The most popular and comprehensive Open Source ECM platform
Machine Learning: Lack of Reproducibility Threatens Credibility
Reproducibility and repeatability form the foundation of scientific research. Science works best when researchers have enough information and understanding of the parameters of research that has been done previously so they can reproduce those results and work to build on established and proven ideas.
Unfortunately, some areas like Machine Learning are moving so fast that these basics are often overlooked. After all, new frameworks and tools for machine learning are being introduced monthly, if not daily.
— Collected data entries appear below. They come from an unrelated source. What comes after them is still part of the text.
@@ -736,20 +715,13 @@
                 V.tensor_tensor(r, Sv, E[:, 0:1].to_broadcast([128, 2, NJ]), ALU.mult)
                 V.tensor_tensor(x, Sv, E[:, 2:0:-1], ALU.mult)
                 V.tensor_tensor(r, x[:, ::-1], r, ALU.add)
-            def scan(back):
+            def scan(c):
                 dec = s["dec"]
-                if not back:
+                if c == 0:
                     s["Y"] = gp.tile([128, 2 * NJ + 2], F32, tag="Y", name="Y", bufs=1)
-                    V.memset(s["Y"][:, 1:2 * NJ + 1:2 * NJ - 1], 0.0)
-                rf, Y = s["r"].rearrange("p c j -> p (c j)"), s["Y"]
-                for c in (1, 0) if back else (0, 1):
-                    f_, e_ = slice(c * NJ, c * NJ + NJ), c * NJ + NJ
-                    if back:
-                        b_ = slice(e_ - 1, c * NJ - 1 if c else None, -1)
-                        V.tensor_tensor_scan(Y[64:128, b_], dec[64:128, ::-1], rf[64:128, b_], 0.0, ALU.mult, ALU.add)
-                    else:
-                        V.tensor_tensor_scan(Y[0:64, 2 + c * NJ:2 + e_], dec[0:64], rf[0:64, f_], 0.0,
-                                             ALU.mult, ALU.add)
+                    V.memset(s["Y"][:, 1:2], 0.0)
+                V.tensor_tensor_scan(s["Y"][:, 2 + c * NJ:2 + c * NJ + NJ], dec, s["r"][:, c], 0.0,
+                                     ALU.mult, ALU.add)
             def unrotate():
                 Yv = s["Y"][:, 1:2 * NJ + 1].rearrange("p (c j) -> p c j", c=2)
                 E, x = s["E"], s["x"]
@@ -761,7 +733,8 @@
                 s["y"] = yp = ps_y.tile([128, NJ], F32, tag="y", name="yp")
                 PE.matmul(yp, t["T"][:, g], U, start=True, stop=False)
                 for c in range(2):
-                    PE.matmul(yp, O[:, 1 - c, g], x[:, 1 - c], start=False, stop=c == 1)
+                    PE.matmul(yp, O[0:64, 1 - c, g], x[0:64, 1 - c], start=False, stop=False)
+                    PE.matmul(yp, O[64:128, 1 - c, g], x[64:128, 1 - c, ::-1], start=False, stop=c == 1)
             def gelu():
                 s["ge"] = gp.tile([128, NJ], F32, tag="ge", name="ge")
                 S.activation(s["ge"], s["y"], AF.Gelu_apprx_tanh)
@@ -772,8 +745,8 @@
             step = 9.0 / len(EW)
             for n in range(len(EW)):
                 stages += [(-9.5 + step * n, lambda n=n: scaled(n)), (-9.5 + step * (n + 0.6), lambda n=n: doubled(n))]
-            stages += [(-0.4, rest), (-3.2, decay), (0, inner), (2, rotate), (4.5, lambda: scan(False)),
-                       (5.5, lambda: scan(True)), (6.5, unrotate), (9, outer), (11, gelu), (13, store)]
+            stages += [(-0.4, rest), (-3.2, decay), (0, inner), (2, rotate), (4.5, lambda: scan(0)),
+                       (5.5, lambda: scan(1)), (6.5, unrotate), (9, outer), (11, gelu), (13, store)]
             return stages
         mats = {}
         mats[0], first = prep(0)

Peter Warden, Machine Learning researcher, said that “ML frameworks trade off exact numeric determinism for performance, so if by a miracle somebody did manage to copy the steps exactly, there would still be tiny differences in the end results! In many real-world cases, the researcher won’t have made notes or remember exactly what she did, so even she won’t be able to reproduce the model. Even if she can, the frameworks the model code depend on can change over time, sometimes radically, so she’d need to also snapshot the whole system she was using to ensure that things work.”
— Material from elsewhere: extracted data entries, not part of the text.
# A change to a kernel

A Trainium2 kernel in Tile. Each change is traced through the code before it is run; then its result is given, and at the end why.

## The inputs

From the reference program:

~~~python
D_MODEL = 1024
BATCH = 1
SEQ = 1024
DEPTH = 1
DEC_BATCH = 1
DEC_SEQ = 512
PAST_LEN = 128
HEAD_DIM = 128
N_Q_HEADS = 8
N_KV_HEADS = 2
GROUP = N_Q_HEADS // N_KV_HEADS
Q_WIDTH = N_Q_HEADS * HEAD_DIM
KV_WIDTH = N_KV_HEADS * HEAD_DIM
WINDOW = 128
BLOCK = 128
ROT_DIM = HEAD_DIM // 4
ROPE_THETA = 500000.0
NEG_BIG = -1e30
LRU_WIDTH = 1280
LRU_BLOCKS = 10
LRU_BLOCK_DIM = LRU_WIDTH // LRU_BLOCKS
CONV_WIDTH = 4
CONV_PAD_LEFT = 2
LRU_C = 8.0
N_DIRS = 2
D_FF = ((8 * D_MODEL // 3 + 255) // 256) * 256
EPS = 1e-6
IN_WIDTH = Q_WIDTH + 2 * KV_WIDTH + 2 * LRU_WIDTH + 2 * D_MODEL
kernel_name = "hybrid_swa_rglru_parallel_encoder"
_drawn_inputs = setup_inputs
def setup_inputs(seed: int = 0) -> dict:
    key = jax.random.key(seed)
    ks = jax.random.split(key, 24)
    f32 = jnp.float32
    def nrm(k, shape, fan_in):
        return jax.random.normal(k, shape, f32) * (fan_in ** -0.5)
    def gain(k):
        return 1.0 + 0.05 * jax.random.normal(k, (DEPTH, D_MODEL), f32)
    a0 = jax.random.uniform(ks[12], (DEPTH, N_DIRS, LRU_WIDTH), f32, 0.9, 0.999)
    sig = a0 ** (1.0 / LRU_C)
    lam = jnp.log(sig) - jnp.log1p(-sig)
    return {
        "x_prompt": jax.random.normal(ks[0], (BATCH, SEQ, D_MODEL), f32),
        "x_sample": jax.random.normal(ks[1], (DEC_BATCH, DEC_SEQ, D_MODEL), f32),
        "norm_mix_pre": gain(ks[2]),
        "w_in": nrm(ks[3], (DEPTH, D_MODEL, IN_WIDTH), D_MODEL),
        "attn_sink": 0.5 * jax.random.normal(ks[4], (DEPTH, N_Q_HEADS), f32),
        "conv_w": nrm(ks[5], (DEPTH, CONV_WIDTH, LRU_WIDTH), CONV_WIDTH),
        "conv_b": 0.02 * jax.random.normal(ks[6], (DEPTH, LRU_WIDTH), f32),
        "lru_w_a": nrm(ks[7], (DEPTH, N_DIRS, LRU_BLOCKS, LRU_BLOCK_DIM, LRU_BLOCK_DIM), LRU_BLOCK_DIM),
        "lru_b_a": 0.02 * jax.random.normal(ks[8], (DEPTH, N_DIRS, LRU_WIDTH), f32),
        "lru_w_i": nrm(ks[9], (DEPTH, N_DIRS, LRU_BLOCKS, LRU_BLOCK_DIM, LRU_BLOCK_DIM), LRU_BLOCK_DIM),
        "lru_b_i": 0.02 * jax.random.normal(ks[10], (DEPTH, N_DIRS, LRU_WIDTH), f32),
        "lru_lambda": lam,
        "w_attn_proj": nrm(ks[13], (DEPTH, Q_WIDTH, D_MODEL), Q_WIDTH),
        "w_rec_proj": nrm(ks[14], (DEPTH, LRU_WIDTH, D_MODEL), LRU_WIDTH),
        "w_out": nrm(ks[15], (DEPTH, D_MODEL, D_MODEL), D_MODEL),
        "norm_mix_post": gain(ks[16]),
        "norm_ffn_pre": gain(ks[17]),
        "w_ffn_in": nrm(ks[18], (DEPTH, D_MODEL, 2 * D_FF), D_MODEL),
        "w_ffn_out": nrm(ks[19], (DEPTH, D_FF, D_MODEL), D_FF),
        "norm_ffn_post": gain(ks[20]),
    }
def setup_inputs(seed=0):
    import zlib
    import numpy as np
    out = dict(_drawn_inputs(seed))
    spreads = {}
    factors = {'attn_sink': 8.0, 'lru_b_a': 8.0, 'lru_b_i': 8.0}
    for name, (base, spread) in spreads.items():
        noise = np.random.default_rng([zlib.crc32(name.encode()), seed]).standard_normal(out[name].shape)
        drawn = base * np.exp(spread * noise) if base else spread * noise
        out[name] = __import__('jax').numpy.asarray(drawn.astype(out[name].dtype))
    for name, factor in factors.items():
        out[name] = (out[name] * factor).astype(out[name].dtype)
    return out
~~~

Denny Britz, Deep Learning Researcher, wrote that “in practice, as everyone re-implements techniques using different frameworks and pipelines, comparisons become meaningless. In almost every Deep Learning model implementation there exist a huge number ‘hidden variables’ that can affect results.”
Researchers need to take advice from David Donoho, Stanford Professor, who wrote “computational reproducibility is not an afterthought — it is something that must be designed into a project from the beginning.”